C # Regular Expression (2): Common special characters (metacharacters, character limitation)

Source: Internet
Author: User
The delimiters and metacharacters in the regular expression:

 

Metacharacter is a special character that can represent a character or a type of character. a qualifier is the number of times a character appears.

 

Special characters Meaning Example
\

Similar to the escape character of a string, it is also used for escape.

For example, $ is a special character. To match $, $ is required.
^ Match the start position of a string ^ A matches Arwen but does not match barwen.
$ Match the end of a string En $ matches Arwen. But does not match arwenb.
* Match the previous character 0 or multiple times A * rwen indicates that the letter A appears 0 or multiple times. It can match rwen or aaarwen.
+ Match the previous character once or multiple times A + rwen indicates that the letter A appears once or multiple times. It cannot be 0. It can match Arwen or aarwen, but cannot match rwen.
? Match the first character 0 or 1 time A? Rwen indicates that a appears 0 or once. It can match Arwen or rwen, but it cannot match aarwen.
{N} Match the previous character EXACTLY n times, where n is an integer Ar {2} Wen can match arrwen, but cannot match Arwen or arrrwen.
{N, m}

Match the previous character at least N times, at most m times.

{N,} indicates at least N matching times. There is no upper limit.

Ar {1, 2} Wen can match Arwen, arrwen. But it does not match awen or arrrwen.
.

Point number, matching any single character except line breaks. Use line breaks\ N

Arw. N. can match Arwen, arwin. but cannot match arween or arwn.
\ W Matches characters or numbers, underlines, and Chinese characters  
\ D Matching number  
\ S Match any blank characters It seems that carriage return \ r and linefeed \ n are also counted as blank characters.
\ B Switch or end of a matching word This must be separated from the switch and end of the character ^, $. We use a string of characters separated by spaces as a word, but the string is a long string of characters.
     
  Note:

Special characters are case-sensitive. All the above characters are in lower case.

 

 

It indicates a backslash character.

The characters mentioned above are all in lower case. Some corresponding upper case characters indicate the opposite meaning.

\ W match is not a letter, number, underline, or Chinese character.

\ S match any character that is not blank

\ D match any character that is not a number

\ B matching is not the start or end position of a word

 

Parentheses

Brackets: [], which indicates either of the Characters

For example, [ABCD] + indicates that the four letters of ABCD appear once or multiple times.

 

The combination of parentheses () and | indicates either of them. In fact, they are similar to [], except that [] can only select one letter, and () can select one string.

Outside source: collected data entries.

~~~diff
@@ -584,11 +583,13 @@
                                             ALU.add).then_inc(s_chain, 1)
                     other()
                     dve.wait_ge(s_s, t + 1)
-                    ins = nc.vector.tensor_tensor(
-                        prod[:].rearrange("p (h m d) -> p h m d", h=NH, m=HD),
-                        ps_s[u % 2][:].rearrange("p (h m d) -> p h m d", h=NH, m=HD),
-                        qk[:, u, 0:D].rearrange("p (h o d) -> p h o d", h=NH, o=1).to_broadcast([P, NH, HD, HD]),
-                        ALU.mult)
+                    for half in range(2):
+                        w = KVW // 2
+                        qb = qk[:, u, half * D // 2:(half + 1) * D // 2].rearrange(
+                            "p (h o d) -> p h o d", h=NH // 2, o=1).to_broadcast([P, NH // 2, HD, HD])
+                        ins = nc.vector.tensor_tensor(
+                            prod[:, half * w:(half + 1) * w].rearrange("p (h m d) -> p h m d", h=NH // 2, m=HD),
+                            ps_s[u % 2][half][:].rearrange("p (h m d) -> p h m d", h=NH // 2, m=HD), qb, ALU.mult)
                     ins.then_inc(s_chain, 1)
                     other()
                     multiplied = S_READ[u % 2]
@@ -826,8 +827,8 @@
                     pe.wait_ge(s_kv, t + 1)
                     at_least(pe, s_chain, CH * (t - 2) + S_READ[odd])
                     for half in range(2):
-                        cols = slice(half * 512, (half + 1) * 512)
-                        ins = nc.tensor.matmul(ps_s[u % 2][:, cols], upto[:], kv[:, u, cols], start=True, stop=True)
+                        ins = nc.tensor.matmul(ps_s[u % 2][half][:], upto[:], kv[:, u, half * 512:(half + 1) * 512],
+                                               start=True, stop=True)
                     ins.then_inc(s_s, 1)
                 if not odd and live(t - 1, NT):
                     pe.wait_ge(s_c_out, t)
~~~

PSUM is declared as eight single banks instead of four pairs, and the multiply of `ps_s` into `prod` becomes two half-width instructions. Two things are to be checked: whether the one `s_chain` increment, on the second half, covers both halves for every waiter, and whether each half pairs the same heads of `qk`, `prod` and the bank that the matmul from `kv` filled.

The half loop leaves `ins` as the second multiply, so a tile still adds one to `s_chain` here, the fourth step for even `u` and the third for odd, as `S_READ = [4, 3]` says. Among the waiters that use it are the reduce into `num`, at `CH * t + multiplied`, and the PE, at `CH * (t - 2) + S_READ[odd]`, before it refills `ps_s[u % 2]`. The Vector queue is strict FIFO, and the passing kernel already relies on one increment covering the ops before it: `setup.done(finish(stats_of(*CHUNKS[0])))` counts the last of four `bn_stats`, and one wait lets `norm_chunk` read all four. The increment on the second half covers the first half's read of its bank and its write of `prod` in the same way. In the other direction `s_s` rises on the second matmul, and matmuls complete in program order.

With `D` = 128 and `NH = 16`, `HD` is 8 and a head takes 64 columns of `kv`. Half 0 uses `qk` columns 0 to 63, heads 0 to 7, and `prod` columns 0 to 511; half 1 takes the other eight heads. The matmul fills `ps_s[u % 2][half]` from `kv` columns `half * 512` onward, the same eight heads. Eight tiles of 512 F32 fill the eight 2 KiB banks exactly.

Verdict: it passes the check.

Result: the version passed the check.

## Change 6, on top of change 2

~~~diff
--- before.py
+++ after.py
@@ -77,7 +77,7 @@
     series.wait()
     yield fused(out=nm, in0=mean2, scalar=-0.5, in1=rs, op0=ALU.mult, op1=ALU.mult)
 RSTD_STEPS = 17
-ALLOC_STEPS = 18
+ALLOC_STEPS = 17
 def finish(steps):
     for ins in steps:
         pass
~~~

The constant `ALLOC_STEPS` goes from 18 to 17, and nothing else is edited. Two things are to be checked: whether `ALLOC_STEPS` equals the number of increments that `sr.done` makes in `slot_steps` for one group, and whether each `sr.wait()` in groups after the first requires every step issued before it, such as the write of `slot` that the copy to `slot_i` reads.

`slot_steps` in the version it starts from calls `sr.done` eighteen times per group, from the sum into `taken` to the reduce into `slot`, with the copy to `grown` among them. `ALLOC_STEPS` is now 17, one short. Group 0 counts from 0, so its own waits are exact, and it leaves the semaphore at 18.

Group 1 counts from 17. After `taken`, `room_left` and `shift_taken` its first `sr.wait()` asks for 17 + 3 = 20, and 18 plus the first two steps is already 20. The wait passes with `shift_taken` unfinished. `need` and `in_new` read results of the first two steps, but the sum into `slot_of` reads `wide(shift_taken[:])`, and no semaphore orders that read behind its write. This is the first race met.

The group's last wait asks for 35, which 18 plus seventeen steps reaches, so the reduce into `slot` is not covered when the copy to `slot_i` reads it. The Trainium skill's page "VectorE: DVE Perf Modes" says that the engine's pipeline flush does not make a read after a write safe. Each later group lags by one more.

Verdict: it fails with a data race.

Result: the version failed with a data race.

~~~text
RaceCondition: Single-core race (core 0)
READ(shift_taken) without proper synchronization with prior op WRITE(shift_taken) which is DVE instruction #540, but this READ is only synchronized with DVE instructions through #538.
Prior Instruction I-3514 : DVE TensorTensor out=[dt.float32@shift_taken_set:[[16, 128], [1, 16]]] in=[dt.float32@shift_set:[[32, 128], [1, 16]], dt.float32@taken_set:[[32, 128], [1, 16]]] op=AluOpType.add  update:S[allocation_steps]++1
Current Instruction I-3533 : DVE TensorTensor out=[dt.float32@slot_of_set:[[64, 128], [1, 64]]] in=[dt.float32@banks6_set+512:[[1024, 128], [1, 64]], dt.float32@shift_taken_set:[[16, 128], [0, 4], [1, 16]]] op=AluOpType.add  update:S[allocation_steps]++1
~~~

(ABC | DEF) + indicates that either of the two strings ABC or def appears once or multiple times.

 

The other is ^, which indicates the start of the string, but put it in [] to get the opposite meaning.

So ^ A matches a at the beginning of the character, and [^ A] matches any character not character.

 

Also, in [], use a connector-to indicate a value range of [0-9] to indicate any number ranging from 0 to 9. [A-Z] to indicate one of any lowercase letters.

 

 

So many rules have been mentioned above. How can we use them? In fact, it's very easy to use. What's hard is how do you combine the above rules to implement the conditions you want?

For example, extract the URL from a string.

String STR = "ahttpp: // www.baidu.com/s? Tn = sitehao12 ";// Source character to be extracted

String Pattern = @ "W {3} \ .. * \. com ";// Here we use the above rules to express the condition. W represents the letter W. If we add \ To \ W, it means different meanings, indicating numbers, letters, underscores, and Chinese characters.

// Then W {3} indicates three consecutive W letters \. indicates the vertex number. note that if there is no @ above, it is represented \\. it is better to remember to add @ to the front of the non-string, so you don't have to think about escaping it again.

//. * Indicates that any character except the line break is 0 or multiple times \. indicates that the dot com indicates the character com

String needstr = RegEx. Match (STR, pattern). value;// You can get the expected result.

Contact Us

The content source of this page is from Internet, which doesn't represent Alibaba Cloud's opinion; products and services mentioned on that page don't have any relationship with Alibaba Cloud. If the content of the page makes you feel confusing, please write us an email, we will handle the problem within 5 days after receiving your email.

If you find any instances of plagiarism from the community, please send an email to: info-contact@alibabacloud.com and provide relevant evidence. A staff member will contact you within 5 working days.

A Free Trial That Lets You Build Big!

Start building with 50+ products and up to 12 months usage for Elastic Compute Service

  • Sales Support

    1 on 1 presale consultation

  • After-Sales Support

    24/7 Technical Support 6 Free Tickets per Quarter Faster Response

  • Alibaba Cloud offers highly flexible support services tailored to meet your exact needs.